Clotilde Allavena est infectiologue au service de maladies infectieuses et tropicales du CHU de Nantes, spécialiste du VIH. Après avoir suivi les échanges et les présentations à la CROI, elle nous présente les trois points qu’elle retient en matière de traitement contre le VIH.
Dernière mise à jour le 13 mars 2023
Parmi l’actualité thérapeutiques VIH de la CROI, de nouvelles données ont été apportées sur le lénacapavir, un nouvel inhibiteur capsidique à action prolongée en cours de développement.
Les résultats à 52 semaines de l’étude CALIBRATE ont été présentés. Cette étude compare quatre traitements en première ligne :
La seconde étude, CAPELLA, porte sur des patients en échec virologique multirésistants. Les 72 patients étaient divisés en deux groupes :
Au bout d’un an de traitement, dans le premier groupe, 83 % des patients ont une charge virale indétectable. Ce pourcentage est de 81 % au bout de six mois dans le second groupe.

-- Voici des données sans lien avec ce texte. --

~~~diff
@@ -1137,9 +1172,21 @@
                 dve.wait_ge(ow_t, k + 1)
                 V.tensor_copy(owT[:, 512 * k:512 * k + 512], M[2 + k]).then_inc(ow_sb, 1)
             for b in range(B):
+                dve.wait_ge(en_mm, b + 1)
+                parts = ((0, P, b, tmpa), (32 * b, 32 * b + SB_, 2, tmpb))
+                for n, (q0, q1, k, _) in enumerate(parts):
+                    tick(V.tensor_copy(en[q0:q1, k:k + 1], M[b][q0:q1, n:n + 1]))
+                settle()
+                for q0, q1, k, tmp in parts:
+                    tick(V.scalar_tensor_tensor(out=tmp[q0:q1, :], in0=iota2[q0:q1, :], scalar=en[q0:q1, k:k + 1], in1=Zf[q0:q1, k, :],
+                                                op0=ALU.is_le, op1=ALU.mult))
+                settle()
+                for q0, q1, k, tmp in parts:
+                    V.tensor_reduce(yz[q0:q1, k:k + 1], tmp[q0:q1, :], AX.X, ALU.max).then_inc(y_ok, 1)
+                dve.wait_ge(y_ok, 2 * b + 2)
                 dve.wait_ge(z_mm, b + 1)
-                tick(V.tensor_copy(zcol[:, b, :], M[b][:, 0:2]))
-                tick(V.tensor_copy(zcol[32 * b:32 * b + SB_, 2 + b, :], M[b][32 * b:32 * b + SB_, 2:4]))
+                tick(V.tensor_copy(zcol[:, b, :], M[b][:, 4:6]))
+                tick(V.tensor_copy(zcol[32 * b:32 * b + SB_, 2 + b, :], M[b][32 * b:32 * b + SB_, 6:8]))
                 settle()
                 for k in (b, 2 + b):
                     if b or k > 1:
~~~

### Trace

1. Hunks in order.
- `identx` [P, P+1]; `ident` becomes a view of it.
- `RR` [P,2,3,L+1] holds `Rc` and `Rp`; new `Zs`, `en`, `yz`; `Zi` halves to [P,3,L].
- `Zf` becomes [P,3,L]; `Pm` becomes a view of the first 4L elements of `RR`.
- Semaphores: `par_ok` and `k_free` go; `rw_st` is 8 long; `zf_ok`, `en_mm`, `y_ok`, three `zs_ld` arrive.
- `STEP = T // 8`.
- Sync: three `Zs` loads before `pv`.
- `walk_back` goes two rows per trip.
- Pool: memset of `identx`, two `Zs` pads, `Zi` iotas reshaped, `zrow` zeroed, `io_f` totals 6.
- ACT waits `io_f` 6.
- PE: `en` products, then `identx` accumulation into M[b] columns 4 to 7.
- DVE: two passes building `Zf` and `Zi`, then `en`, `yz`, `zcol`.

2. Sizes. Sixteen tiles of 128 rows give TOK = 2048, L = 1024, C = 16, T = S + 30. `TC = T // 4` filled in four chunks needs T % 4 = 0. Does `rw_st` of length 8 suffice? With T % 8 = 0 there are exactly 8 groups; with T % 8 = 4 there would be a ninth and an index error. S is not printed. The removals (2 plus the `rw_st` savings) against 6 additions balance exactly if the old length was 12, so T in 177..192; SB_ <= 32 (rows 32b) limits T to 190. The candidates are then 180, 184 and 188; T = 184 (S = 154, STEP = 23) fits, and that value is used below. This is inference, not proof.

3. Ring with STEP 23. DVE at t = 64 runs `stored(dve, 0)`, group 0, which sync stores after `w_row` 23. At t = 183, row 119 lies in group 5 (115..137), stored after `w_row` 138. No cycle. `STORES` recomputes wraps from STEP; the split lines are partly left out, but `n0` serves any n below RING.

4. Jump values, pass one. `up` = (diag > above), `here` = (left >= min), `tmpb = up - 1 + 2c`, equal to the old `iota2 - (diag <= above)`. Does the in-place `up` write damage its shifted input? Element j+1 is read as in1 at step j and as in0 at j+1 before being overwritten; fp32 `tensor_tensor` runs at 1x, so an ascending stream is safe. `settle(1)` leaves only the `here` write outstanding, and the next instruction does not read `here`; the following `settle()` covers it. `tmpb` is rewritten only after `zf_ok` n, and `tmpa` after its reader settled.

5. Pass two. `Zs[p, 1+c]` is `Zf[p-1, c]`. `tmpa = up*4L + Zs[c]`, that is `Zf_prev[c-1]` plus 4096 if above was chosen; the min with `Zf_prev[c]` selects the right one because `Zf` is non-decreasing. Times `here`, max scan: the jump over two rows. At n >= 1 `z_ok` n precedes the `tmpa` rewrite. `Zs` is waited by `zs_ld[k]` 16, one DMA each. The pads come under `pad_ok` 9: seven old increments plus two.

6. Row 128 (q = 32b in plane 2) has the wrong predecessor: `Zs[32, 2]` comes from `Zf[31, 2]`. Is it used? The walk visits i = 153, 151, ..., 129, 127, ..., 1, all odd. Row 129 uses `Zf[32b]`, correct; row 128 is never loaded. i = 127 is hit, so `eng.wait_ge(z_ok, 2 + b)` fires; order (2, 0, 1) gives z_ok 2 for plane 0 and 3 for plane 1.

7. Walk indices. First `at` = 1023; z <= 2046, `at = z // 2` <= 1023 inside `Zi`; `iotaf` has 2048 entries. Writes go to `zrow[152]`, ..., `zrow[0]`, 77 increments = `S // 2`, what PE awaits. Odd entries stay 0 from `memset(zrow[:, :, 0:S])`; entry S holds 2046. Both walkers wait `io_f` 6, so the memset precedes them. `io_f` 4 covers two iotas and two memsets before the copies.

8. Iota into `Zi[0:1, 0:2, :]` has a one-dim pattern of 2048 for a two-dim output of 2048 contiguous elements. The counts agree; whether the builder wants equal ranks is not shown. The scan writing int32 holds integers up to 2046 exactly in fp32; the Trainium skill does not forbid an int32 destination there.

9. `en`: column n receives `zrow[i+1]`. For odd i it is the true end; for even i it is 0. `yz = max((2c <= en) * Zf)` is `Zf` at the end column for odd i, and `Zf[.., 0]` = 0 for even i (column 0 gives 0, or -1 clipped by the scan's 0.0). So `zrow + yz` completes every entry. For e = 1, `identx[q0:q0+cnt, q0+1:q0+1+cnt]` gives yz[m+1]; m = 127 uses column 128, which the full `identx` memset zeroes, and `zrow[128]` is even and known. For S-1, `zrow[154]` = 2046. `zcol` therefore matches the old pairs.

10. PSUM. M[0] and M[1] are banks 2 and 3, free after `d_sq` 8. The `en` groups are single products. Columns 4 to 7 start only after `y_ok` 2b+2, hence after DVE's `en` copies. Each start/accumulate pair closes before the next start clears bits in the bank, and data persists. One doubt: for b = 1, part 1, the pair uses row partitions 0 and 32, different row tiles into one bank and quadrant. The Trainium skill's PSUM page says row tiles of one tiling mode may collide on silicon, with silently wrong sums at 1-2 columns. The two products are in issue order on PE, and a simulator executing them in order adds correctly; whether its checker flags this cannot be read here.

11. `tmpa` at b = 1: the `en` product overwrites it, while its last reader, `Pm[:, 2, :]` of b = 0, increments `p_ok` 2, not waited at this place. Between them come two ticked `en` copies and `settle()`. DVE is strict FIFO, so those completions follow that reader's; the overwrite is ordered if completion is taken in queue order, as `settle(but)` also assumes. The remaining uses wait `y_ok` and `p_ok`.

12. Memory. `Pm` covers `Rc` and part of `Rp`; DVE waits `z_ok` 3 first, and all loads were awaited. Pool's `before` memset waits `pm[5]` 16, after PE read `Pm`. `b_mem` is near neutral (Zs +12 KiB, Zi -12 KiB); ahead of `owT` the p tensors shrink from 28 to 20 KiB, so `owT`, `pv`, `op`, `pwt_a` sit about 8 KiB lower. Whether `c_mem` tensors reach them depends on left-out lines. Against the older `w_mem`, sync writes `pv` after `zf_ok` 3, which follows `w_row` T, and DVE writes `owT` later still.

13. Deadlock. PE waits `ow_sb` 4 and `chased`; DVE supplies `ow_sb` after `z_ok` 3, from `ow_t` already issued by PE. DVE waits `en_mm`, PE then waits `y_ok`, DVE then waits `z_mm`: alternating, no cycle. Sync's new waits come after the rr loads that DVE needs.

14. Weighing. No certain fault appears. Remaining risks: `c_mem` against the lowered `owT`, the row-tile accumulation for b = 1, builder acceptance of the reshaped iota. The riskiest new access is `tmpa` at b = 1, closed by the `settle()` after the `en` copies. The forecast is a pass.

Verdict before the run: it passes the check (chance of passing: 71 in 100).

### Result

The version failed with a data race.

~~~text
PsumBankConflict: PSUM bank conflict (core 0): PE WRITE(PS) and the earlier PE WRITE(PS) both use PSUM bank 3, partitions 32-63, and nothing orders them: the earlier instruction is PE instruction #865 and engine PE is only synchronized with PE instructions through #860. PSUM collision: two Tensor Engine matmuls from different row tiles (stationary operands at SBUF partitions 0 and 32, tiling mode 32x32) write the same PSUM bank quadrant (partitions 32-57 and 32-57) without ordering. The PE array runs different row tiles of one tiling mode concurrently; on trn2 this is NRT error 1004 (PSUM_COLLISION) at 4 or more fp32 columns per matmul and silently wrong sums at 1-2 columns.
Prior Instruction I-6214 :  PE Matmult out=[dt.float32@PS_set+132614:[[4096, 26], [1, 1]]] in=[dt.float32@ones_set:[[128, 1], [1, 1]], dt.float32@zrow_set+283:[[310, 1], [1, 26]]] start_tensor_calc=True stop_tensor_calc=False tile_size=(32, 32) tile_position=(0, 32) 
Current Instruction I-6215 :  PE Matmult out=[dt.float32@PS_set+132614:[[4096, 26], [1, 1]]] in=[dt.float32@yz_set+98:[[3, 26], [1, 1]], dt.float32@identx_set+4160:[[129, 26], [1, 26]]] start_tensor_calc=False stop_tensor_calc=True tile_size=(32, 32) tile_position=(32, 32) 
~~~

« Ces patients sont immunodéprimés, infectés par des souches virales extrêmement résistantes – plus de la moitié n’ont pas plus d’une molécule encore active dans leur schéma thérapeutique. 60 % des patients avait un taux de lymphocytes CD4 inférieur à 200/mm3. Ces résultats montrent tout l’intérêt de cette nouvelle molécule », rapporte la clinicienne. Dans les cas d’échec, huit patients ont présenté des résistances au lénacapavir, observées dans les cas où ils n’avaient aucune molécule active associée ou des problèmes importants d’observance. « Aujourd’hui, il manque encore des molécules qui auraient une durée d’action aussi longue que le lénacapavir pour y être associées. Les essais portant sur l’association entre le lénacapavir et l’islatravir (molécule à longue demi-vie) sont interrompus en raison d’un effet secondaire de l’islatravir, se traduisant par une lymphopénie, encore inexpliqué chez certains patients », modère l’infectiologue.

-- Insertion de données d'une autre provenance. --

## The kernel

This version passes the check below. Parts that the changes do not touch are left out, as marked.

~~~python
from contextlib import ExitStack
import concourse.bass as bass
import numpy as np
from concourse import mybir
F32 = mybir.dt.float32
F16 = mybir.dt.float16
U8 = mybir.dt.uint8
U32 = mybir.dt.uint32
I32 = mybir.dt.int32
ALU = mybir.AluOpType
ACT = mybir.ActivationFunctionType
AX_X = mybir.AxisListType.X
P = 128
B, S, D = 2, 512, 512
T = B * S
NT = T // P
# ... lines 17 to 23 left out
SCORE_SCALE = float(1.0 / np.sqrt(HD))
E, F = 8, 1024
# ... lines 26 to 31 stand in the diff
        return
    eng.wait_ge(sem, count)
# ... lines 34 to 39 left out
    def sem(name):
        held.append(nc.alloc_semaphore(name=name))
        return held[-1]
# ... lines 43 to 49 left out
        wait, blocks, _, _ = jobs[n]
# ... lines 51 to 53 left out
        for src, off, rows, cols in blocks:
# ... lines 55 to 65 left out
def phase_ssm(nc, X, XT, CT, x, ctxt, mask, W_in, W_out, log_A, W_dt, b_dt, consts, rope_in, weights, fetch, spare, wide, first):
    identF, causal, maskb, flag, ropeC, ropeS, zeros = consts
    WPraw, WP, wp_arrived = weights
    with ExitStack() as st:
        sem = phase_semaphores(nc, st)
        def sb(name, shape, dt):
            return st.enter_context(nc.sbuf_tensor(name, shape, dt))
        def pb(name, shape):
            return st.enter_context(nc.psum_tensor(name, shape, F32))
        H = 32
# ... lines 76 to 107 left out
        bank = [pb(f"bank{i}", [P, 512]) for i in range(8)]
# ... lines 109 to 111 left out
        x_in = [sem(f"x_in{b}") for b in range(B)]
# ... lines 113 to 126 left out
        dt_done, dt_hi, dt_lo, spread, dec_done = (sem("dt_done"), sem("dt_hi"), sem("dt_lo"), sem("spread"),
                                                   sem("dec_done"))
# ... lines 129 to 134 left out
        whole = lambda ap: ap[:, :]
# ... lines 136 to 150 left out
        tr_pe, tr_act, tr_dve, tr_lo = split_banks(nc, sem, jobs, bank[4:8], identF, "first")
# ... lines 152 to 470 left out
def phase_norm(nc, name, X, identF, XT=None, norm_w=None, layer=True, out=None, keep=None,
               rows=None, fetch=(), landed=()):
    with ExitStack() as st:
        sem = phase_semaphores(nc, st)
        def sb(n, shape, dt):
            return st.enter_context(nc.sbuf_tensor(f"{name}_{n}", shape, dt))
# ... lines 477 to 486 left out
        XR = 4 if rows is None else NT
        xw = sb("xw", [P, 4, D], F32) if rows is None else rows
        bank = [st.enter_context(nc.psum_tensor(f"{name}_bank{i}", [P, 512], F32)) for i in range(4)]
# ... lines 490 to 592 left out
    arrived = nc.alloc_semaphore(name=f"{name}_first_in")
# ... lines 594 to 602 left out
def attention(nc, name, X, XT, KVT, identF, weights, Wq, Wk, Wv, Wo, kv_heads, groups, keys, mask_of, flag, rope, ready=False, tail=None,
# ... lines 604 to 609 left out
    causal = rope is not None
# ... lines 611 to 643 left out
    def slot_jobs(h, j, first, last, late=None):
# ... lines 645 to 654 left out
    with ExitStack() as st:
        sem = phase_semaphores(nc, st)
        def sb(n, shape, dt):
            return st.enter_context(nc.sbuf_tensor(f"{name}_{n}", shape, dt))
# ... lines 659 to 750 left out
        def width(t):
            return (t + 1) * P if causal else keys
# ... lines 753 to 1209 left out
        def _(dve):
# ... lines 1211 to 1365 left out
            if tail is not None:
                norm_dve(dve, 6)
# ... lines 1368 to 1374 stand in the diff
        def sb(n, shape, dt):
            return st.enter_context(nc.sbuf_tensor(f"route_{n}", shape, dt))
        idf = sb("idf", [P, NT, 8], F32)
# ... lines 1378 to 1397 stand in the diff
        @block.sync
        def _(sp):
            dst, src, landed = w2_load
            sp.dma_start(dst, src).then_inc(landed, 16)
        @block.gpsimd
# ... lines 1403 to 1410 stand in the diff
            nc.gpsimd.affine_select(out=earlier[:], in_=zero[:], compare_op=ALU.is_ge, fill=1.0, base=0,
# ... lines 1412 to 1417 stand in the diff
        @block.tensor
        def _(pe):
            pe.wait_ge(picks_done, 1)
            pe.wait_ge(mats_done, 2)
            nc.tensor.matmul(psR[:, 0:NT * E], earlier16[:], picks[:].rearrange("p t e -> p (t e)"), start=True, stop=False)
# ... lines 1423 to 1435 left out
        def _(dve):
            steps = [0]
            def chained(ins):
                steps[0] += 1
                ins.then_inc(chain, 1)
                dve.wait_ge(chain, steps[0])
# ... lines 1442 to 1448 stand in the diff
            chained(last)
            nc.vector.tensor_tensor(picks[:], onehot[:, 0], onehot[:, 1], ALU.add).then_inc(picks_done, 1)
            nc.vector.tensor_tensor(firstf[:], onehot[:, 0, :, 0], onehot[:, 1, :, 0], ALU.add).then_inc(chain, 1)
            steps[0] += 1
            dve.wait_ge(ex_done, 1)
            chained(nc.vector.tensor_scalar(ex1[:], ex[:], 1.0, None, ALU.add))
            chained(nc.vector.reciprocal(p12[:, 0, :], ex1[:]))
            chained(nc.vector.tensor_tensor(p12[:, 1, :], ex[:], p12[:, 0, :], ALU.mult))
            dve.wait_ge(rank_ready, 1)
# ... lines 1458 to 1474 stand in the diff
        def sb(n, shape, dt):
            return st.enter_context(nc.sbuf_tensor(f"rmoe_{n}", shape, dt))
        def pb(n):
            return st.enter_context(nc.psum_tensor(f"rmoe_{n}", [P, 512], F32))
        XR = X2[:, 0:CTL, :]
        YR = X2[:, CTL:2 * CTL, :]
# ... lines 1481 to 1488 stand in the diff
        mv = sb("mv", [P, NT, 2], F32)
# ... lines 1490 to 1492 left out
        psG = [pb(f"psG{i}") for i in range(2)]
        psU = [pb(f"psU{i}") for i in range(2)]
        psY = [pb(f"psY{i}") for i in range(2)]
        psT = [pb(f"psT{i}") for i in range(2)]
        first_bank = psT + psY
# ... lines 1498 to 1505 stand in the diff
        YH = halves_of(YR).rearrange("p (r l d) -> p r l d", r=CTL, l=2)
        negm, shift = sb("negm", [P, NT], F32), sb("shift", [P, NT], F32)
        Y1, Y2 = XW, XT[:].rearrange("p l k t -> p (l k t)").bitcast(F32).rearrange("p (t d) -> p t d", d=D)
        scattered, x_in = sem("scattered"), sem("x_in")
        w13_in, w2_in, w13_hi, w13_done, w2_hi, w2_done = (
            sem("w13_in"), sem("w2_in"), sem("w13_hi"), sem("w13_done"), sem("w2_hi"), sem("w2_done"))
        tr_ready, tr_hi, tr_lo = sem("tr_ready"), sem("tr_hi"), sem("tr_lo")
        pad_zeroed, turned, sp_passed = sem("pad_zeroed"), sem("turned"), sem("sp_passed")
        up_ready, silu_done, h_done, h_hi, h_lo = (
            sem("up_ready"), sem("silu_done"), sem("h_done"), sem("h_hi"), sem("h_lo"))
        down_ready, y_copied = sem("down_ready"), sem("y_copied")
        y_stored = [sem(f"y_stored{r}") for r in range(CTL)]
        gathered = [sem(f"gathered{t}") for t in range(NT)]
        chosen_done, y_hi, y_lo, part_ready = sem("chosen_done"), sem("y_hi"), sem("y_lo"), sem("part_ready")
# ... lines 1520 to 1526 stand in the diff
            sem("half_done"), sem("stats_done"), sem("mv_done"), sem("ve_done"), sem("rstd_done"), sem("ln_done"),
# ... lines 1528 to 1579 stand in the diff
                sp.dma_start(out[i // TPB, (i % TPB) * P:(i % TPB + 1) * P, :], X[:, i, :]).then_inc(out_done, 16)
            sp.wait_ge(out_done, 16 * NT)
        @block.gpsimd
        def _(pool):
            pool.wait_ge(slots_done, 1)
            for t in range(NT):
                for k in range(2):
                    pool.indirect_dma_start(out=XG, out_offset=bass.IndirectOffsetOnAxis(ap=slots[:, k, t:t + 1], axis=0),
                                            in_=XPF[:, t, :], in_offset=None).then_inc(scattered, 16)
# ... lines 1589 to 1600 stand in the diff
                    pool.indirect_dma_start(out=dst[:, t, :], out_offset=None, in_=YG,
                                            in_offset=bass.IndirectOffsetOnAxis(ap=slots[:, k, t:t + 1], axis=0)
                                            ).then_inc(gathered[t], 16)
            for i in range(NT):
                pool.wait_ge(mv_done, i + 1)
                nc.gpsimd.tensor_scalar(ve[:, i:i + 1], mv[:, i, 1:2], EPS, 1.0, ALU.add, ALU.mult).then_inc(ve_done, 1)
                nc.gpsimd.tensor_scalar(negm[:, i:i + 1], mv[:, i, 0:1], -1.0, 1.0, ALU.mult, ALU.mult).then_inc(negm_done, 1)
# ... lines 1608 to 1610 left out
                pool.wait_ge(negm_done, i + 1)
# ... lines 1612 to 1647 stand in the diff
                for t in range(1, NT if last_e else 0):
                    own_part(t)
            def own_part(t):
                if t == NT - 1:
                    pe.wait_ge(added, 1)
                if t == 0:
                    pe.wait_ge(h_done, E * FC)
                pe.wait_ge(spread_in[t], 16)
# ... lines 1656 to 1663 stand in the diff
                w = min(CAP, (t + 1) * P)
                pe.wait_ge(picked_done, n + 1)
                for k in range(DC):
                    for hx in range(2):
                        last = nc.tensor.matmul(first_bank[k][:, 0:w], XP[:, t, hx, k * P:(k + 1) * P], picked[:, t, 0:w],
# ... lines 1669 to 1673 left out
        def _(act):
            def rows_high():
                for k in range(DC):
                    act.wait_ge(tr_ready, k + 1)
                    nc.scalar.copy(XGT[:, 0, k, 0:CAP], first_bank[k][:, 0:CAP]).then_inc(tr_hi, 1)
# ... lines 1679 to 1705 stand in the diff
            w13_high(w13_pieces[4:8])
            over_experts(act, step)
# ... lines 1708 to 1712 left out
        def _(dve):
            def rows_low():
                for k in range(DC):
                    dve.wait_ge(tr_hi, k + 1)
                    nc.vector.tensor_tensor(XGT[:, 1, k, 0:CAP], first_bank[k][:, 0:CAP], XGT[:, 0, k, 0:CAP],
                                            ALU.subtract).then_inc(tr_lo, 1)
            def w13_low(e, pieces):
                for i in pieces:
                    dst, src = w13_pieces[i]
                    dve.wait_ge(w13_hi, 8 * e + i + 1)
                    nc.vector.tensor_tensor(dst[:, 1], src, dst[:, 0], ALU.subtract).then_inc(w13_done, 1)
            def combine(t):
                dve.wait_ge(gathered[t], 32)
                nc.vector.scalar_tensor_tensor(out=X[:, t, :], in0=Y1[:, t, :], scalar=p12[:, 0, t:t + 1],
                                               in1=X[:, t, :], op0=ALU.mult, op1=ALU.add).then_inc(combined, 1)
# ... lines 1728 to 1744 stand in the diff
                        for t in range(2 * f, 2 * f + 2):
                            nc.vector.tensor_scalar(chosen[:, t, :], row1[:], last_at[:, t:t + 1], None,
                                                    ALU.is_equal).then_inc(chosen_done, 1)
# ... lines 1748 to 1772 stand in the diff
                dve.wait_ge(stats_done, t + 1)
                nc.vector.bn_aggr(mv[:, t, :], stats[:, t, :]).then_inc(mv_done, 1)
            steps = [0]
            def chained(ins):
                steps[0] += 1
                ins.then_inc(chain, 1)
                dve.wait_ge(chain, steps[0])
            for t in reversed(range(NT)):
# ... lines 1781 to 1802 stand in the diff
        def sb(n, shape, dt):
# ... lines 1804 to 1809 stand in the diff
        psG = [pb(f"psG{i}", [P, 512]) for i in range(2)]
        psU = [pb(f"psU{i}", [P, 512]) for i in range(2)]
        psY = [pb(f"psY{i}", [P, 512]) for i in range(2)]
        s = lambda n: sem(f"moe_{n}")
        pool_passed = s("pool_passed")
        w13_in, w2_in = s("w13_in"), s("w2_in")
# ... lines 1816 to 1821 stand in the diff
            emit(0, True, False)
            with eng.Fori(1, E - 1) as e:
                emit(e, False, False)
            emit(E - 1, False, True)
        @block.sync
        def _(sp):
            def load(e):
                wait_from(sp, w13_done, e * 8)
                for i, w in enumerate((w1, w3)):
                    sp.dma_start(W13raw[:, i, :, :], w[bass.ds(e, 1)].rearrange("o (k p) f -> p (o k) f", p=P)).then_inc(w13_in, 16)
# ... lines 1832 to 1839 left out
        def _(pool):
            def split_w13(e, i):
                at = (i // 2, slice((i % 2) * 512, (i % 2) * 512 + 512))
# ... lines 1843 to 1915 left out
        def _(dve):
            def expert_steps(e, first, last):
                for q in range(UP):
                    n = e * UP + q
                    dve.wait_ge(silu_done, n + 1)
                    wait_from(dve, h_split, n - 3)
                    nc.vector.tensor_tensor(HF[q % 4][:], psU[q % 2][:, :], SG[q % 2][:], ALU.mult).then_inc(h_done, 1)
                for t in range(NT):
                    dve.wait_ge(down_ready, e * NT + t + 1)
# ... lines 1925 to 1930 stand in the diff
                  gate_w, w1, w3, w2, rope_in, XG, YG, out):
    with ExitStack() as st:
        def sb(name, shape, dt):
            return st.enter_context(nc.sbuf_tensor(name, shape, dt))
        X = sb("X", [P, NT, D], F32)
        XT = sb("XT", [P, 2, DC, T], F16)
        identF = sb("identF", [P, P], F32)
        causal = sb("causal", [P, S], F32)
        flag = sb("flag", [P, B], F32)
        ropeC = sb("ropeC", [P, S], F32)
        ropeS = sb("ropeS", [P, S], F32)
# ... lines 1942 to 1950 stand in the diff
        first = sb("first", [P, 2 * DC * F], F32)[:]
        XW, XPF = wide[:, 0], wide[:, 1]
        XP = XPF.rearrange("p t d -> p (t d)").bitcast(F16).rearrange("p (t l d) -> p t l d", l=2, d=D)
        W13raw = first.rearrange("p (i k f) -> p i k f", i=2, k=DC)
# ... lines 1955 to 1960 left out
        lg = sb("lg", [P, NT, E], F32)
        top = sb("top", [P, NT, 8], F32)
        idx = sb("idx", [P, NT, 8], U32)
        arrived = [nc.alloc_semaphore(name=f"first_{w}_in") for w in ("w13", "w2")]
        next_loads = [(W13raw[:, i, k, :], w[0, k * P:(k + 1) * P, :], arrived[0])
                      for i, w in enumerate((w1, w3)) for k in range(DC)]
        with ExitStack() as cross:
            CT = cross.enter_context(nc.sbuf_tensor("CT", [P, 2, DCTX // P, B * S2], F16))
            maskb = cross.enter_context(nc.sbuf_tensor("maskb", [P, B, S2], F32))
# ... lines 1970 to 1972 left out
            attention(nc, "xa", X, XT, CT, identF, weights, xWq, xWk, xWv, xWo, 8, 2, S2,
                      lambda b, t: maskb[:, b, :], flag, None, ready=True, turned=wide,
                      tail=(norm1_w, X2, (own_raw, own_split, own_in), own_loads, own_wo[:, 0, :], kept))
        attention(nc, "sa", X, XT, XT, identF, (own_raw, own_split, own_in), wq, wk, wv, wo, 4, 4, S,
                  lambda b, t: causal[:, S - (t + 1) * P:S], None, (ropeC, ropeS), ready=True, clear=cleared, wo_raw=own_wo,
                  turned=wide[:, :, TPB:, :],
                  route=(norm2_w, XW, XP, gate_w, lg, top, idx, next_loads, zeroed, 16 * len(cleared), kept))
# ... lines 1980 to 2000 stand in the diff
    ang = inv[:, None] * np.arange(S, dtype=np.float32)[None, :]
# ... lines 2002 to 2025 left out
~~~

Les bNAbs sont des molécules injectables encore aux premiers stades de la recherche clinique. Deux essais de phase I ont été présentés à la CROI (l’une associant deux bNAbs et l’autre trois bNAbs), ayant inclus un total de dix patients – certains n’ayant jamais reçu de traitements antirétroviraux, d’autres en interruption de traitement depuis au moins quatre semaines. Parmi eux, trois patients ont obtenu une charge virale indétectable prolongée jusqu’à 70 jours. Chez six patients, une baisse significative de la charge virale a été observée avant qu’elle ne remonte après deux à quatre semaines.
« On constate, d’une part, que la demi-vie attendue de ces bNAbs est plus courte que celle observée dans les études chez les patients non infectés par le VIH, ce qui est inattendu. D’autre part, chez les patients en échec, des souches virales pré-existantes ont été identifiées comme résistantes à au moins un bNAbs proposé. Il s’agit ici davantage d’une preuve de concept, analyse Clotilde Allavena. Peut-être qu’à l’avenir les bNAbs, lorsqu’ils auront leur place dans les pratiques cliniques, seront davantage indiqués en traitement de maintenance avec des antirétroviraux classiques ou en traitement intermittent. Les associations de bNAbs devront prendre en compte les souches virales qu’ils sont capables de neutraliser et la durée du contrôle de la réplication virale, qui varient d’un bNAbs à l’autre. Beaucoup reste à découvrir sur ces anticorps et sur les associations thérapeutiques efficaces. »
Plusieurs études se sont penchées sur les traitements antirétroviraux (ARV) pendant la grossesse, chez les nouveau-nés et sur la transmission materno-fœtale.
La cohorte française ANRS EPF s’est intéressée à l’évolution du taux d’échec virologique chez des femmes enceintes infectées par le VIH entre 2000 et 2017 selon trois périodes : 2000-2005, 2006-2010, 2011-2017. Durant ces trois périodes, le pourcentage de femmes sous traitement ARV à l’accouchement est passé de 67,7 % à 99,2 % et de 28,3 % à 65,8 % au moment de la conception. L’équipe de recherche a observé une baisse significative de la transmission materno-fœtale sur ces trois périodes passant de 1,1 % en 2000-2005 à 0,2 % en 2011-2017. « Si le taux de transmission a diminué avec le temps, c’est parce qu’au moment de l’accouchement, le pourcentage de femmes ayant une charge virale indétectable s’est accru dans la période récente, passant de 70 % à 93 % en 2017. Ce qui est important à retenir, c’est qu’il n’y a eu aucune contamination chez les femmes sous traitement avant la conception et qui avaient une charge virale indétectable à l’accouchement », indique l’infectiologue. Ce sont des données rassurantes pour Clotilde Allavena : « Au vu de ces résultats, on peut aussi affirmer que U=U même pendant la grossesse. Ces données viennent conforter ce qu’on pensait déjà. Même le risque de transmission plus élevé en cas de prématurité sévère (avant 32 semaines) n’est plus retrouvé dans la période la plus récente. »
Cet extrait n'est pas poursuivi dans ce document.